The golden hamsters were vaccinated with DNA vaccines at week 0 and week 2, and then boosted with VVT vector vaccines at week 6. Following challenge with the SARS-CoV-2 XBB (RY166) at week 8, Figure 4A. Starting from the second day after challenged with the SARS-CoV-2 XBB (RY166), the body weight of the hamsters began to decline. In the vaccine groups, the hamsters’ body weight ceased to decline on the fifth day and started to increase on the sixth day. In contrast, the hamsters in the PBS control group experienced a persistent decline in body weight, initiating from the second day and continuing until the sixth day, with a weight reduction nearly 10% (Figure 4B). The results indicated that, starting from the fourth day post-challenge, the viral load in the pharyngeal swabs of hamsters began to decline. Compared to the PBS control group, a more reduction in viral load was observed in the pharyngeal swabs of hamsters in the vaccine group (Figure 4C). On the eighth day, the geometric mean titer (GMT) of viral load in the trivalent vaccine group dropped to 91 copies/mL. The viral load GMT in the PBS group was approximately 19-fold higher than that in the trivalent vaccine group (P = 0.0283) and was more than 8-fold higher than that in the COVID-19 vaccine group. After challenge with SARS-CoV-2 XBB (RY166), the vaccine group of hamsters exhibited a fast decline in virus load in the trachea and lung tissues compared to the control group (Figures 4D, E).

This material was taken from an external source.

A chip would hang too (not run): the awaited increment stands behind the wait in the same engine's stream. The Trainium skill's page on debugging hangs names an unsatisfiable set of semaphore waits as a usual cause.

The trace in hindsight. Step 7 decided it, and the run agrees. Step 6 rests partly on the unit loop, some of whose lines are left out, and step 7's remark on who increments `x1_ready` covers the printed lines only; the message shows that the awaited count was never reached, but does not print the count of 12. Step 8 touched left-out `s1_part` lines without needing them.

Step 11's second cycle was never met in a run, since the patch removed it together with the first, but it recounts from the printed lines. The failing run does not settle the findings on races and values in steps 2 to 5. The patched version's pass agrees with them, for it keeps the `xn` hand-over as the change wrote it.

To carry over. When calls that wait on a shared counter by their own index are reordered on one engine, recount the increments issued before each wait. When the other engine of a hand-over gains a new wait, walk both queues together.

After challenge with the SARS-CoV-2 XBB variant, golden hamsters exhibited the maximum body weight loss on days 5–6 post-infection, therefore, lung tissue samples on day 5 were used for pathological section examination. Overall, among the three experimental groups, the PBS control group exhibited severe pulmonary pathological lesions, characterized by marked thickening of the alveolar septa and a substantial infiltration of monocytes and lymphocytes (Figure 5A). In contrast, the SARS2-DNA/VTT group exhibited the mildest pathological damage: the epithelial structures of the bronchi and bronchioles remained largely intact, with only mild inflammatory manifestations such as focal infiltration of monocytes and lymphocytes observed in the alveolar septa (Figure 5B). As for the Trivalent-DNA/VTT group, multiple small patchy pulmonary consolidations were detected, and the extent of inflammatory injury was slightly more severe than that in the SARS2-DNA/VTT group (Figure 5C). Collectively, these results demonstrate that vaccination can effectively mitigate lung injury induced by the SARS-CoV-2 XBB variant in golden hamsters (Figure 5D).